Há milênios, o povo berbere (amazigh) chama a região do norte da África de lar, espalhando suas línguas e costumes únicos por toda a vastidão do Saara e do Magrebe. Sua história orgulhosa e lendária é de resistência e sobrevivência, pois eles suportaram inúmeras invasões e subjugação, mas sempre encontraram uma maneira de se reerguer.

Foi no primeiro milênio a.C. que eles realmente se destacaram, com sua língua e cultura dominantes nas terras visitadas por gregos, cartagineses e romanos. Uma série de tribos berberes – Mauri, Masaesyli, Massyli, Musulami, Gaetuli e Garamantes – deram origem a uma sequência de poderosos reinos moldados por suas próprias tradições e pela influência de seus conquistadores.

An artists impression of one of the Berbers in digital art form.

No entanto, apesar de sua força, eles não foram imunes às marés da história. Após a invasão dos vândalos em 429 d.C. e a reconquista bizantina em 533 d.C., os reinos berberes começaram a cair um a um, esmagados pelo peso de impérios que buscavam absorvê-los. E ainda assim, mesmo com as conquistas árabes dos séculos VII e VIII d.C. trazendo mais agitação e mudanças, eles persistiram, seu espírito inquebrantável e sua cultura inabalável.

Hoje em dia, eles continuam carregando consigo o legado de seus ancestrais, uma tapeçaria rica e vibrante de língua, música e tradição que está entrelaçada no próprio tecido do Norte da África. A deles é uma história de resiliência e determinação, de um povo que se recusou a ser conquistado e que continua a prosperar, mesmo diante da adversidade.

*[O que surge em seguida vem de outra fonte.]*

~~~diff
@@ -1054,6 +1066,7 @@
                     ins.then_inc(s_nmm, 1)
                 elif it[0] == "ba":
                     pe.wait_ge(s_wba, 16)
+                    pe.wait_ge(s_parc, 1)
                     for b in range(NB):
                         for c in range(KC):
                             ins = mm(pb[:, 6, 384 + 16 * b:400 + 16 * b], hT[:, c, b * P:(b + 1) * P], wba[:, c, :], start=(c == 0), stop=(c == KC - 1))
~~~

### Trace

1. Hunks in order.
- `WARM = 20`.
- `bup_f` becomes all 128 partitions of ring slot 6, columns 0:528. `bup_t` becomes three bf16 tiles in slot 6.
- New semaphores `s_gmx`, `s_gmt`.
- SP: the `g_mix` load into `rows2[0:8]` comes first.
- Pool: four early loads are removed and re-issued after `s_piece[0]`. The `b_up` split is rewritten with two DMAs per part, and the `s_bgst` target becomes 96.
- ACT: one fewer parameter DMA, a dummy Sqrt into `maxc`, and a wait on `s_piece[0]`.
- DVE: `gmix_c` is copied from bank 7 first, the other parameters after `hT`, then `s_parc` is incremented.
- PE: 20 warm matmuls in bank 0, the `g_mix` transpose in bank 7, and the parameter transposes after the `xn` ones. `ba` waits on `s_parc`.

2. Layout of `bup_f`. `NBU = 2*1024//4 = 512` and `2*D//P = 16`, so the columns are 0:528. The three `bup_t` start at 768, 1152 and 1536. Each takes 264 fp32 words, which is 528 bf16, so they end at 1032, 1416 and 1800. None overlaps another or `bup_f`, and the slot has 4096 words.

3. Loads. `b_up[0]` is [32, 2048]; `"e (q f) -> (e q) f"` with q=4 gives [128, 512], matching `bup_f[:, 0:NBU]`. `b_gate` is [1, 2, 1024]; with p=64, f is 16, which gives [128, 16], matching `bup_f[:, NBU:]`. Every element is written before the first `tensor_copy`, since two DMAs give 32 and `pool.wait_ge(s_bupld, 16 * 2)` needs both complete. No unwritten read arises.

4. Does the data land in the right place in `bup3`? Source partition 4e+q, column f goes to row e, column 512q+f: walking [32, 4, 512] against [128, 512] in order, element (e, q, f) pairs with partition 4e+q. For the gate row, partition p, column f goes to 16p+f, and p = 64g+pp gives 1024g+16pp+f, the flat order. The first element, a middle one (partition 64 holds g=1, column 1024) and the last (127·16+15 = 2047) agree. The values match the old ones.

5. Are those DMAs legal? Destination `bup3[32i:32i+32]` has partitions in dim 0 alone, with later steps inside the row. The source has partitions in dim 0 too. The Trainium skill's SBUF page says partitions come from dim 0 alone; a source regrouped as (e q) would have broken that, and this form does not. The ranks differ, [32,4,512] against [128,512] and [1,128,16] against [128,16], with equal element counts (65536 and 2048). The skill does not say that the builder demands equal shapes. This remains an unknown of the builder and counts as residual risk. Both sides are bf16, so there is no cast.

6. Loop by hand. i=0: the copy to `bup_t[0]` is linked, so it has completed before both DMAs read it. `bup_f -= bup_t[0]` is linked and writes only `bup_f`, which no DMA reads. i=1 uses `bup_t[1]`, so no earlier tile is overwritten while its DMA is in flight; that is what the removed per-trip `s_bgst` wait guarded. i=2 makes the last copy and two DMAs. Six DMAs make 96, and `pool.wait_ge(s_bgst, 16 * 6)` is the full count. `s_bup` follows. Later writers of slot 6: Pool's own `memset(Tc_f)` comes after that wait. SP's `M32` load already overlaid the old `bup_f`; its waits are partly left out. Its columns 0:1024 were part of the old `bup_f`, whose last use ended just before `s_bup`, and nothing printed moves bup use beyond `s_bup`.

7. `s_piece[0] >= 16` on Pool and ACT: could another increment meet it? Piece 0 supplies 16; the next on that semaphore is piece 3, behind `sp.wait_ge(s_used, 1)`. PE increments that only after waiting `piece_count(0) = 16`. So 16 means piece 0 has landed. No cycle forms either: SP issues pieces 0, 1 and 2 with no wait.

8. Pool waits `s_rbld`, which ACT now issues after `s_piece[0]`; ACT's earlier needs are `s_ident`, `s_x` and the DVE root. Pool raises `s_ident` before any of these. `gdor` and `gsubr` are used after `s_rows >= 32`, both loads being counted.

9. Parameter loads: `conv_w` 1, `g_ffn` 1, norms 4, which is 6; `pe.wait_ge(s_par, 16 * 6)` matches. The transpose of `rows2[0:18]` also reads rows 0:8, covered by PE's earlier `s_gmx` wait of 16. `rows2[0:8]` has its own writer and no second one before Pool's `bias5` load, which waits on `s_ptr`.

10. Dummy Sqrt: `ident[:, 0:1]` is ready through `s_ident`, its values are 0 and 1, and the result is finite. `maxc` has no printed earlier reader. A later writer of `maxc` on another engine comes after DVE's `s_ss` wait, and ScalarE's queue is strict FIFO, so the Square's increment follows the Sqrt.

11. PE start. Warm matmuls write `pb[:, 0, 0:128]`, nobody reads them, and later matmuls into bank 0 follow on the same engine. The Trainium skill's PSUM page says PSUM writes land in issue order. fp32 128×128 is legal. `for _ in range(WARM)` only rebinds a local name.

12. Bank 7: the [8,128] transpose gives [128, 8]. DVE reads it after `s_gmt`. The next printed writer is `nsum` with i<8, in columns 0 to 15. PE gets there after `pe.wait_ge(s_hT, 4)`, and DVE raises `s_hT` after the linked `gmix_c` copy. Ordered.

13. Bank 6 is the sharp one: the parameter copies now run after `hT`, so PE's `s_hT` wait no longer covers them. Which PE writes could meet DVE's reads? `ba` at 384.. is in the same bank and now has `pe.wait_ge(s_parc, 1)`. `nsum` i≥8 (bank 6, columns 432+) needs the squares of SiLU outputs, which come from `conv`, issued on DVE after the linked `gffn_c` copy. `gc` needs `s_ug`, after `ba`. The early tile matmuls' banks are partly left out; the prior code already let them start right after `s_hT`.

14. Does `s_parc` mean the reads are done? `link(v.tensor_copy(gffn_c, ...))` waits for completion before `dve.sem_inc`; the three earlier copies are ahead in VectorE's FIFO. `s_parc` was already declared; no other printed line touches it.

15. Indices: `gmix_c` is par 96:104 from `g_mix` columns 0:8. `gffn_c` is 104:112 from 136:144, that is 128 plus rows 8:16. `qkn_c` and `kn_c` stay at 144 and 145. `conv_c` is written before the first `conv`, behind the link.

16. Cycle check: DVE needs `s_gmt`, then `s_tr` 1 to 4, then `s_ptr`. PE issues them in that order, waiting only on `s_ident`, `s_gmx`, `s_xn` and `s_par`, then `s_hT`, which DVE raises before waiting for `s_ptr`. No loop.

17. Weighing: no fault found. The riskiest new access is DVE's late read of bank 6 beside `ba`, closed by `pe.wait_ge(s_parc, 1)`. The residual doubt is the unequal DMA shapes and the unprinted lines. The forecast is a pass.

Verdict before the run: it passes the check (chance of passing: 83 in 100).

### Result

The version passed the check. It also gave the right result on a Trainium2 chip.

Ascensão dos Reinos e Dinastias Berberes

No meio do século V a.C., o renomado autor grego Heródoto (c.490-425) descreve vividamente os corajosos berberes, lutando valentemente como mercenários leais para Cartago durante confrontos militares ferozes na Sicília, por volta de 480 a.C. A partir desse ponto, o povo berbere emergiu com mais frequência no cenário histórico, sendo registrado por diversos estimados historiadores gregos e romanos. No entanto, nosso coração se entristece com um sentimento de melancolia, pois reconhecemos que apenas algumas inscrições púnicas sobreviveram, oferecendo pouca visão sobre a literatura cartaginesa. Acredita-se que o corajoso Mago de Cartago liderou a recrutação dos berberes como estimados mercenários no sexto século. Ah, como gostaríamos de poder voltar no tempo para testemunhar em primeira mão a bravura e a lealdade inabalável desses nobres guerreiros berberes!

Artist impression of Berber Mercenaries fighting

Ah, que época para se estar vivo! Os berberes das terras ocidentais envolveram-se em um comércio animado e trocas culturais com os fenícios, que fundaram Cartago e numerosos postos comerciais na região. Isso resultou em uma fusão encantadora de culturas e etnias, levando ao surgimento do apelido “Libiofenício” para descrever a diversa população ao redor dos assentamentos púnicos, especialmente Cartago. Eles tinham muito a ganhar com essa interação, pois absorviam ansiosamente a habilidade política e os arranjos cívicos dos cartagineses. Até mesmo suas técnicas agrícolas e cultura material foram influenciadas por essa grande civilização. Com o passar do tempo, tornaram-se mais proeminentes, estabelecendo seus próprios reinos já no século IV. Um rei notável foi Aelymas, conforme descrito pelo historiador Diodoro Sículo. Esse orgulhoso governante líbio-berbere, localizado ao sul de Cartago, defendeu ferozmente sua terra contra o tirano grego invasor, Agátocles (361-289 a.C.). Eles não estavam mais sob o controle de Cartago, mas foram capazes de afirmar sua independência e soberania. Que época gloriosa, repleta de aventura e ações audaciosas e resolutas!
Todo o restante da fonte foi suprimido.